-------- Data for this task
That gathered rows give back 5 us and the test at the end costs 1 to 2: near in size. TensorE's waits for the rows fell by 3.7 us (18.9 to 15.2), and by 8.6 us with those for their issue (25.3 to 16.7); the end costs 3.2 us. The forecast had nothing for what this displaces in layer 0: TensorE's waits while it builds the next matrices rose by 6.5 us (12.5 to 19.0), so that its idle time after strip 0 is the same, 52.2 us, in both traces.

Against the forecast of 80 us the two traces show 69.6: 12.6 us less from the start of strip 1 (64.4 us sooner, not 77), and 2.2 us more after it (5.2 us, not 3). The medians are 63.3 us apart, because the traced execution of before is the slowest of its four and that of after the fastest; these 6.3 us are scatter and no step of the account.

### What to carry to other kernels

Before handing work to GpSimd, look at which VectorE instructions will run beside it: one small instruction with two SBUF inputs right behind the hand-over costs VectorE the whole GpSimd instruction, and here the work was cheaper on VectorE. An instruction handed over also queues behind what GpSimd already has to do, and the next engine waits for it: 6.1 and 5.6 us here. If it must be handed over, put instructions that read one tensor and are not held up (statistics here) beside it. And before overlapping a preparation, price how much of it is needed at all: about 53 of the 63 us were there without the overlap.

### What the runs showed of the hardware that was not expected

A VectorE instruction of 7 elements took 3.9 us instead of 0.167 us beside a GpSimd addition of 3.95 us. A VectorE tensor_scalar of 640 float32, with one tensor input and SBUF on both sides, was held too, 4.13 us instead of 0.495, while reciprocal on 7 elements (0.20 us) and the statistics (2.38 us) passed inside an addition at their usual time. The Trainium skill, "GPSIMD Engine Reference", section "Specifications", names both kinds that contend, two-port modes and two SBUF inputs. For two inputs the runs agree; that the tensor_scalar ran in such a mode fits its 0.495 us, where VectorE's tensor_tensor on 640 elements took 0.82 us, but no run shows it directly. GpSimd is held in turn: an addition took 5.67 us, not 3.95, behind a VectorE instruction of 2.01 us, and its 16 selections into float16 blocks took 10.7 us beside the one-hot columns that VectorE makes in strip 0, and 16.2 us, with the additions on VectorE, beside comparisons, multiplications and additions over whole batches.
----------------
-------- Data for this task
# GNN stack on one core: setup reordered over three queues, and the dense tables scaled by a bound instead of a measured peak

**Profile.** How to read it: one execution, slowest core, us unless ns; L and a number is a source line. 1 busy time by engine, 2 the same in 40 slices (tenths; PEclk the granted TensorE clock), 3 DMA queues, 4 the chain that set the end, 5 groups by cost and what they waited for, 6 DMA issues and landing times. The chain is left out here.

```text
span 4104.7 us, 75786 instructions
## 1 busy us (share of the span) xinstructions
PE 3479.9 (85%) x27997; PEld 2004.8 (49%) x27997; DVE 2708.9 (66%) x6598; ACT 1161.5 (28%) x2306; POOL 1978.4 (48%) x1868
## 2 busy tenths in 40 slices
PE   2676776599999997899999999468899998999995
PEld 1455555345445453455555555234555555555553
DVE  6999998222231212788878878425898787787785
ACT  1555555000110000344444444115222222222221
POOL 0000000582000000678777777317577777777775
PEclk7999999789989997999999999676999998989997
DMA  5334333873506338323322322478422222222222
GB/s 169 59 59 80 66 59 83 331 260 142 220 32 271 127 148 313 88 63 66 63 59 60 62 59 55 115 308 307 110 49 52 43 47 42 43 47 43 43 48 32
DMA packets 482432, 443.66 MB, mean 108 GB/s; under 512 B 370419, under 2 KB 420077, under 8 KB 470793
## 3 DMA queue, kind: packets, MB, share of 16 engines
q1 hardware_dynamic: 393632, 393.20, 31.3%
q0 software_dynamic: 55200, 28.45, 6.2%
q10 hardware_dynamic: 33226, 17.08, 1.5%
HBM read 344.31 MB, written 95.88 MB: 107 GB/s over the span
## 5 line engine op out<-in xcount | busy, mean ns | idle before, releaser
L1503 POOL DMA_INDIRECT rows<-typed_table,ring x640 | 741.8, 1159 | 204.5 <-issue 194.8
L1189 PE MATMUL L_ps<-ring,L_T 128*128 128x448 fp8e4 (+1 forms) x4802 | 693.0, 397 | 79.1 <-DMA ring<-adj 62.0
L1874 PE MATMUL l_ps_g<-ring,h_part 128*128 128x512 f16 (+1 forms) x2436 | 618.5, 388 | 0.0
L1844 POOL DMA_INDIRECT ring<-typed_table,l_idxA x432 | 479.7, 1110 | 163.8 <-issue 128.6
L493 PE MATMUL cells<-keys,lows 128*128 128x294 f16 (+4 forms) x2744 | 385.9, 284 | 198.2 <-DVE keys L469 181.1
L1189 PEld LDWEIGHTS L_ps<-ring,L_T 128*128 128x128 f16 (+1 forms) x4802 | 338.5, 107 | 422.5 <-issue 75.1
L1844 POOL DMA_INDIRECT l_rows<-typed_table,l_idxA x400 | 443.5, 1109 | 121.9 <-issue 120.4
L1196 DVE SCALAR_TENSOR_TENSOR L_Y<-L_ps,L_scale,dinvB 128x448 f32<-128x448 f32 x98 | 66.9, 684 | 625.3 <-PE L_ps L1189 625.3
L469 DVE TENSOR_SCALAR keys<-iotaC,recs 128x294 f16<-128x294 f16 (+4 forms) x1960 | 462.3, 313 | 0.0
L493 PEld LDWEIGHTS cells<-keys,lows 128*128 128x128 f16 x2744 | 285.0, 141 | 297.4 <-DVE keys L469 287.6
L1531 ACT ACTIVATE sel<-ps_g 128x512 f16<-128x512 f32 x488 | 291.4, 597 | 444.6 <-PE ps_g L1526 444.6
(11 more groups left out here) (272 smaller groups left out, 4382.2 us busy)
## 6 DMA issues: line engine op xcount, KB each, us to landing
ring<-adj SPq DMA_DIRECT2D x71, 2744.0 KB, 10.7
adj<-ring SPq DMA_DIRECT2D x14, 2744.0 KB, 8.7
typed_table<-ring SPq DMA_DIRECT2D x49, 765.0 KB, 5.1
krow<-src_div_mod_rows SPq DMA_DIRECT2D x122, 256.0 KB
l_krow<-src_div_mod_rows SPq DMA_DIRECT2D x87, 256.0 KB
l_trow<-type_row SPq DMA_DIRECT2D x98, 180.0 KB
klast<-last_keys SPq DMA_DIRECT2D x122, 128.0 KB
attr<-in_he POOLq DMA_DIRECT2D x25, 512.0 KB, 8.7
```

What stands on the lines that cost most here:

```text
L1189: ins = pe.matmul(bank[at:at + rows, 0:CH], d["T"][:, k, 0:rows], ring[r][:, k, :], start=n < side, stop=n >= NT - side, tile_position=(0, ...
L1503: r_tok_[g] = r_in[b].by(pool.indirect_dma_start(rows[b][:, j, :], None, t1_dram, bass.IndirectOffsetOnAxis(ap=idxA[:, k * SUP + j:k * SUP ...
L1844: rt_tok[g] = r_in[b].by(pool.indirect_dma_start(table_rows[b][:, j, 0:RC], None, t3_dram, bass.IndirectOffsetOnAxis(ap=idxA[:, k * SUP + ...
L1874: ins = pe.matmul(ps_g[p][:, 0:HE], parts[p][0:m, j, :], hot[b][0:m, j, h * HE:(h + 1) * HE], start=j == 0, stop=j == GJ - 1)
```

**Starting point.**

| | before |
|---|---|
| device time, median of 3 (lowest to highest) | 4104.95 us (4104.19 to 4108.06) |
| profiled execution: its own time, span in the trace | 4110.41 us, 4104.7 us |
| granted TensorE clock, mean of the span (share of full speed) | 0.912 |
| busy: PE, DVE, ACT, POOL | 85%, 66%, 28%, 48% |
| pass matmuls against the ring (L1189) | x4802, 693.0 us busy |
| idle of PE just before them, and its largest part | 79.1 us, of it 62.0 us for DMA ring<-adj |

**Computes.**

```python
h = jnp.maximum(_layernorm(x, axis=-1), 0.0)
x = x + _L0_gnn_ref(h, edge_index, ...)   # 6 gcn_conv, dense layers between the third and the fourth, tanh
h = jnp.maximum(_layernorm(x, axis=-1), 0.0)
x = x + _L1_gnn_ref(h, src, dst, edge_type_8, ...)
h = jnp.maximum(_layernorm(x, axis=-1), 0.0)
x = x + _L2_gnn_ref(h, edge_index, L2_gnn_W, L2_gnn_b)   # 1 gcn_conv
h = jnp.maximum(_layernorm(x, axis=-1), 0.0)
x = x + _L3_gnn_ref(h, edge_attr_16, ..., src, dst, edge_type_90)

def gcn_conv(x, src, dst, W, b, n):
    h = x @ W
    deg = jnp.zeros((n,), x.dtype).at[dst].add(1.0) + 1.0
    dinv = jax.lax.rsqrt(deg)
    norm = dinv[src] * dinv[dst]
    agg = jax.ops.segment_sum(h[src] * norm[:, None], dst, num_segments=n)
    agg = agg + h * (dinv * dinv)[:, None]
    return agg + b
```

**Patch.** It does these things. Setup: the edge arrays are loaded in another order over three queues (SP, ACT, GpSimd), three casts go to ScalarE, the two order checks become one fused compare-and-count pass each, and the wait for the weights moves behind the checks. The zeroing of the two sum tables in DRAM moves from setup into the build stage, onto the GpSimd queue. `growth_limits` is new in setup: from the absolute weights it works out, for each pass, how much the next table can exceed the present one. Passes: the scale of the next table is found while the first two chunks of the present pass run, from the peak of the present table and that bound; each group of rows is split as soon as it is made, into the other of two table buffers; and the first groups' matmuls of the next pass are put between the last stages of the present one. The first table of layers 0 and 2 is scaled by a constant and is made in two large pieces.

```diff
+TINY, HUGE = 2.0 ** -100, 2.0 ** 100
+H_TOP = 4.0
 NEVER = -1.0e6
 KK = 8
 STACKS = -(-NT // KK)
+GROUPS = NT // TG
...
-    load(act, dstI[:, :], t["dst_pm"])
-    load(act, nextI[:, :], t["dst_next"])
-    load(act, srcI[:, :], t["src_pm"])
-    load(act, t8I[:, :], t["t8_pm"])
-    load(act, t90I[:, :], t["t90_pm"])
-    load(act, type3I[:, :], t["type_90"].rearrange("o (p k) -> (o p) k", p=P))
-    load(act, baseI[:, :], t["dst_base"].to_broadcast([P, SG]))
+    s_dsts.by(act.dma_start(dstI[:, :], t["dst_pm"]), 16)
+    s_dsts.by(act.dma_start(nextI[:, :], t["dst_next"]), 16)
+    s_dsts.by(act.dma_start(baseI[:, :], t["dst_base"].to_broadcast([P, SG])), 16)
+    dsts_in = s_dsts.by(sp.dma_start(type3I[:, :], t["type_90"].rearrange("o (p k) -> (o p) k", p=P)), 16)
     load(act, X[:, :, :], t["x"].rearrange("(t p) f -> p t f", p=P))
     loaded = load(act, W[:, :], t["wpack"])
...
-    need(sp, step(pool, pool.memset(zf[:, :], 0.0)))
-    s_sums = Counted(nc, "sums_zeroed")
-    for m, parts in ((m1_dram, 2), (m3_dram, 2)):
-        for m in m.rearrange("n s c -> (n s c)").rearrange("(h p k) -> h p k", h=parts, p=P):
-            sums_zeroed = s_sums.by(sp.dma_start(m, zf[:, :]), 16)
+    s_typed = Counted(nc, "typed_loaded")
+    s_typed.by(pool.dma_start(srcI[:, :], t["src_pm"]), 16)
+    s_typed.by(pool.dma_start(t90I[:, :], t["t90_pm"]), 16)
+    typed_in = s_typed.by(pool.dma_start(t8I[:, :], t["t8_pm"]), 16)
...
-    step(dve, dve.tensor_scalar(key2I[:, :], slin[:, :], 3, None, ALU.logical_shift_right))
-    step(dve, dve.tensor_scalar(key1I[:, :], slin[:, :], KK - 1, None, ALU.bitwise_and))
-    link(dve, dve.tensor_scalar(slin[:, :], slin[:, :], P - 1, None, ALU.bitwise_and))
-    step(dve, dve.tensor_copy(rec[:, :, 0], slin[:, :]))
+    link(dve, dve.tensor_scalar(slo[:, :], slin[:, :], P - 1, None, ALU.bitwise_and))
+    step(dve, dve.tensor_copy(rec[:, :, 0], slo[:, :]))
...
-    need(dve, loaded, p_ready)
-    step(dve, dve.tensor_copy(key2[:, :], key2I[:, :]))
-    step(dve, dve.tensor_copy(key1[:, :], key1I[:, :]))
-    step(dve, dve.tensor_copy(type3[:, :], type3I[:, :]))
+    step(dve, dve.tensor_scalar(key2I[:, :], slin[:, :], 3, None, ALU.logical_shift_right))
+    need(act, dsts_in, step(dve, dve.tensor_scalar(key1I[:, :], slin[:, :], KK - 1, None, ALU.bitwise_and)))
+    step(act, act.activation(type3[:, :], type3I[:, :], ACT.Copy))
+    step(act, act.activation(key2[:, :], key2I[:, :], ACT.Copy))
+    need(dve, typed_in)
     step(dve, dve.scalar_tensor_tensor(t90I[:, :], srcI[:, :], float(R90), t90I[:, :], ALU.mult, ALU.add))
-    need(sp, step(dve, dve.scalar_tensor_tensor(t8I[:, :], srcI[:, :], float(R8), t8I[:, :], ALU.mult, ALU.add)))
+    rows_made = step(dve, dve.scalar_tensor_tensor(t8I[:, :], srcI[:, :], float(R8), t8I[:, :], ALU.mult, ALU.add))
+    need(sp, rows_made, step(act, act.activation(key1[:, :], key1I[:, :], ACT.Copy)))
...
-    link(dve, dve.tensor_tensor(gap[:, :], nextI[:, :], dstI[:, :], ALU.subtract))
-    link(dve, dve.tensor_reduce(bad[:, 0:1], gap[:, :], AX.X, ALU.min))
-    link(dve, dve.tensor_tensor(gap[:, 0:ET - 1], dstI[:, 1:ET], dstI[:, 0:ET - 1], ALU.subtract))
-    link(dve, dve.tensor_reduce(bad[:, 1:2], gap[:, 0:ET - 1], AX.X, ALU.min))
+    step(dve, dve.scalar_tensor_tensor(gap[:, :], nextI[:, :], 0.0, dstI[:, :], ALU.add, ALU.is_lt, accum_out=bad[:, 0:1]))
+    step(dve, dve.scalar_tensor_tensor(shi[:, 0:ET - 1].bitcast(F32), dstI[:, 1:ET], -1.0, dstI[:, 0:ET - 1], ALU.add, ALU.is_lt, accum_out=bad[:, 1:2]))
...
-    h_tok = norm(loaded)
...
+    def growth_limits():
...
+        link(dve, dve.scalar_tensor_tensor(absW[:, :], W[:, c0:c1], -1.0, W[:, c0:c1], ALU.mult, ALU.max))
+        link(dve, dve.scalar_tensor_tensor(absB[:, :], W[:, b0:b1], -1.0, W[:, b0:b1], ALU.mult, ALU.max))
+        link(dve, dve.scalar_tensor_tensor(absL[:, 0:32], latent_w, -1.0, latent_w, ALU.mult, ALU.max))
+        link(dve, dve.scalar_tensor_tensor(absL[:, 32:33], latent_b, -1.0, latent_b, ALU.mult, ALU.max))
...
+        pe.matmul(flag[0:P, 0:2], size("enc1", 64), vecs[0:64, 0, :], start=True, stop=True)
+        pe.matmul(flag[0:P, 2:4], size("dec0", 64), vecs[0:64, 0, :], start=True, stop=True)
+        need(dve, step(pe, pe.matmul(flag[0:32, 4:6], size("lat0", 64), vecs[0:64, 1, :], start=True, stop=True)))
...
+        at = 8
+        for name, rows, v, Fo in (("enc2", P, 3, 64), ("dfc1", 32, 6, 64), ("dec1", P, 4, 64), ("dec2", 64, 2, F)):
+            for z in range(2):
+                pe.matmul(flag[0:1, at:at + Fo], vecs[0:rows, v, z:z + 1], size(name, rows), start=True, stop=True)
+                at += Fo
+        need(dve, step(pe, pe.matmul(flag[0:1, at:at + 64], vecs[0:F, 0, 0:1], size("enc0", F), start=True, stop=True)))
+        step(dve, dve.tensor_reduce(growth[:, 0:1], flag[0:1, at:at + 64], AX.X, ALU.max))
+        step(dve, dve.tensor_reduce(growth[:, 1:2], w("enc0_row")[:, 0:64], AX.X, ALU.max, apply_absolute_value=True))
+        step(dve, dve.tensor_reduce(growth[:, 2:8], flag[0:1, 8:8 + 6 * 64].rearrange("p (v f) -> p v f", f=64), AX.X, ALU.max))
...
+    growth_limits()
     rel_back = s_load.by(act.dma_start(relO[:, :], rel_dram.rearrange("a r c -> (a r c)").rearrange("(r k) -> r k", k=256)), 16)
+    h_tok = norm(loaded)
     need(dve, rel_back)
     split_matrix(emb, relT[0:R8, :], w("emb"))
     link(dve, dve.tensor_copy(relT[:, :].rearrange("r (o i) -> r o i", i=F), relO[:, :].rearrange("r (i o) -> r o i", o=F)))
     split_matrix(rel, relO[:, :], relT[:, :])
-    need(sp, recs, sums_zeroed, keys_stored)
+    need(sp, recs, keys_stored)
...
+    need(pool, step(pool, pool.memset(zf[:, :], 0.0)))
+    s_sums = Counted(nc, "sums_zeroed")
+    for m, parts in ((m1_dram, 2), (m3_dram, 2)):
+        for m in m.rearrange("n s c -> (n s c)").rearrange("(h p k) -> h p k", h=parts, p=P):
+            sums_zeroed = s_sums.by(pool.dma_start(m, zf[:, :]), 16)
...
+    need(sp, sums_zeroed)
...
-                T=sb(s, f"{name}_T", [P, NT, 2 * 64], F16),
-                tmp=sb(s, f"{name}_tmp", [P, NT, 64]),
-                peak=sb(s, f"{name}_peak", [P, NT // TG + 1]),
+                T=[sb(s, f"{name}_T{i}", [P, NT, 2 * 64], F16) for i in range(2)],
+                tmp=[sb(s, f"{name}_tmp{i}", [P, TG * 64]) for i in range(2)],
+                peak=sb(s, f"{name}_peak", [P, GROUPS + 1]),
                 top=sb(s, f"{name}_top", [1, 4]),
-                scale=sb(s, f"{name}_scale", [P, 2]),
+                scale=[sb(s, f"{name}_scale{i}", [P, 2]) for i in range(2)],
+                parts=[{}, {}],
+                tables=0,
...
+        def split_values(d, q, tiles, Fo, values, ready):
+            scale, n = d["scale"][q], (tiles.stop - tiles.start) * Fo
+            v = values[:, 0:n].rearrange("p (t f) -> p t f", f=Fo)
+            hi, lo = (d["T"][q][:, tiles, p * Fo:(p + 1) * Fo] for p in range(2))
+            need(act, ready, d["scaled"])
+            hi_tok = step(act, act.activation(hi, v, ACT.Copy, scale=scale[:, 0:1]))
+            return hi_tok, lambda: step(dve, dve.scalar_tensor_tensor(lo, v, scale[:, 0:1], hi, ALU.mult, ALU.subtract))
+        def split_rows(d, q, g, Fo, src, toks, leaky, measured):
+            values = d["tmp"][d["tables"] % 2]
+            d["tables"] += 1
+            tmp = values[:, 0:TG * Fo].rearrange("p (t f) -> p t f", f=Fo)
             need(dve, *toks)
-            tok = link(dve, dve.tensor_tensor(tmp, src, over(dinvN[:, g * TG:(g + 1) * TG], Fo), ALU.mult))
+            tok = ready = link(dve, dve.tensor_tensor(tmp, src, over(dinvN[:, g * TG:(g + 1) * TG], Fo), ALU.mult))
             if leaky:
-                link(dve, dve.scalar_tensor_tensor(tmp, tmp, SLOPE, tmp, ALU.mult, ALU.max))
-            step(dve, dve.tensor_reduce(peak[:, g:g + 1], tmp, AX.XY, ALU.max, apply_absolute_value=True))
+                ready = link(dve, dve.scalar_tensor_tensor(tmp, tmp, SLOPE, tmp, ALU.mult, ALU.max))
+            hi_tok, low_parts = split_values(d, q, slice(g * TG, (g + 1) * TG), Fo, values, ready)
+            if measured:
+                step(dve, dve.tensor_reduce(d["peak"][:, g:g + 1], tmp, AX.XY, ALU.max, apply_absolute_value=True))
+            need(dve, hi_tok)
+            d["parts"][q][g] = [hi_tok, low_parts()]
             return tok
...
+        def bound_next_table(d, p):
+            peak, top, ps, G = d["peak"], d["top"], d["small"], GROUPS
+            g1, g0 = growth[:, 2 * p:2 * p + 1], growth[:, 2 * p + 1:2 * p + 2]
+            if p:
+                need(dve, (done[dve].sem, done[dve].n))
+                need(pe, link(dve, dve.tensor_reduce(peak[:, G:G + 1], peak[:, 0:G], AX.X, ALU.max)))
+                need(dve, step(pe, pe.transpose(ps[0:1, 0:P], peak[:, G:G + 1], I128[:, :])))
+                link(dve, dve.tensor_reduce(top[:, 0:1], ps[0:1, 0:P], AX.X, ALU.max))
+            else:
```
----------------
[Instructions to follow] For this listing, copy out every line that includes the word "memset".

[Finished exercise]
-    need(sp, step(pool, pool.memset(zf[:, :], 0.0)))
+    need(pool, step(pool, pool.memset(zf[:, :], 0.0)))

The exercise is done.